14 ноября, воскресенье. Заезжал на работу, подписал некоторые документы: конвейер не должен останавливаться ни на минуту. Завтра утром мне к десяти часам надо ехать к книголюбам, процесс должен идти, несмотря ни на что. Шоу продолжается.
Оказывается, не только "Литературка" посвятила вчерашнему юбилею Полякова свои страницы. Газета бывшего телевизионного кумира Евг. Киселева "Итоги" подготовила статью Александра Агеева. Ничего особенного этой в статье нет, и Полякову не стоит по этому поводу расстраиваться. Но хамский сам тон. Впрочем, последнее больше говорит об ангажированности автора и неумении его справиться с литературоведческой данностью, нежели о самом герое статьи. "И вот на этой самой волне всенародного желания понять, что же это за страна такая, в которой мы живем, Поля-ков, как некий серфингист, прокатился к нынешней известности... А Поляков был эдакий молодой наглец, ему ничего не мешало, а главное, хотелось всего сразу и без очереди... Это он разобла-чал и тайно прогнивший советский строй, пока это было ему выгодно". Так же хамски вся статья и кончается: "Сорняк чисто... культурного растения, которое так и не проросло в газете, и лишь букетик этого сорняка вполне уместно препод-нести Юрию Михайловичу в день его рождения". Это наш буржуазный критик Агеев говорит о работе Ю. Полякова в "Литературной газете", газете, которую до Полякова уже лет десять никто не читал.

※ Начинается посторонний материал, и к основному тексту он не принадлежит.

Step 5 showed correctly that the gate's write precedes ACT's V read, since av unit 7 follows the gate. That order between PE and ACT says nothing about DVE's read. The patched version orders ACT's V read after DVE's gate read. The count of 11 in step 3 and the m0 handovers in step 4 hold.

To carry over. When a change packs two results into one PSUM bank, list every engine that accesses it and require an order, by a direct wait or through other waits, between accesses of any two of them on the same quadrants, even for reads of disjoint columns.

В. С. со своею блестящей памятью вдруг вспомнила, что еще месяц назад звонили из Театра Гоголя и звали на "Марлен". Пьеса о двух женщинах, которыми у нас в России всегда очень интересовались и о которых много знаем -- Лени Рифеншталь и Марлен Дитрих. Две звезды мирового класса: актриса-кумир, сводившая с ума весь мир, и любимица Третьего рейха, режиссер-документалист класса Эйзенштейна. Ее фильм о Мюнхенской Олимпиаде стал классикой. Ее фильм о съезде фашистской партии -- "Триумф воли" -- по изобразительным средствам и выразительности тоже стал классикой. Редкий спектакль -- идет лишь раз в месяц, сразу маленькой серией в два вечера. Всего две актрисы: московская Светлана Брагарник и ленинградка Светлана Крючкова. Позвонили, поехали, взяли с собой еще и С. П. Буквально оттащили его от письменного стола: суббота и воскресенье у него подготовка к лекции. Мне это в помощь: пропуск, В. С., у которой мало и сил и терпения, машина, гардероб. Честно говоря, я не думал, что В. С. вынесет весь спектакль, обычно, когда мы вместе, она уезжает после первого акта, но тут я все предварительно разузнал: пьеса в одном акте, идет полтора часа.
Недаром совсем недавно мы говорили с Федоровой относительно того, как крепко в смысле успеха и известности зажат Сергей Яшин, а ведь крупный режиссер, со своей стилистикой и объемом. Все это определилось и сейчас: замечательный, крепко сколоченный спектакль.
Вообще-то все поначалу непривычно. И полноватая Рифеншталь, и не очень привычная Дитрих. Все разворачивается в парижской квартире Дитрих, на излете жизни обеих, куда Рифеншталь пробралась с предложением сделать новый фильм. Фильм, который обеих снова поставит к свету мировой рампы. Но все это, естественно, фантазия. Действие происходит чуть ли не в день смерти Дитрих, которая, постарев, стала бояться публики. Стала скрывать свое старое лицо бывшего кумира. Им есть что сказать друг другу. Но так ли уж сильно развела их идеология? Развели обстоятельства жизни. Есть несколько опорных фраз. У Рифеншталь: "Я была самым могущественным человеком в 1938 году в немецкой киноиндустрии -- куда я могла из Германии от этого поехать?" И с другой стороны: "Разве я виновата, что жила в этом ужасном ХХ веке?" Все это о выборе пути, о выборе, который часто делает не наша воля, а наши обстоятельства и биография.
Весь спектакль зудило, что хочется написать о Брагарник, об этом спектакле, о Яшине, о Гущине, о театре. Как много этот спектакль оживил всего в памяти! Написать бы большой красивый и умный материал -- эссе на полосу. В свое время как хорошо мы работали с В. С., когда я диктовал, а она все время подкидывала мне что-то и записывала. Куда все это делось? Сил у нее все меньше и меньше. Но я знал, что это месяц или полтора месяца работы, если писать все без диктовки. В самом начале спектакля В. С. подремала у меня на плече, а потом оправилась.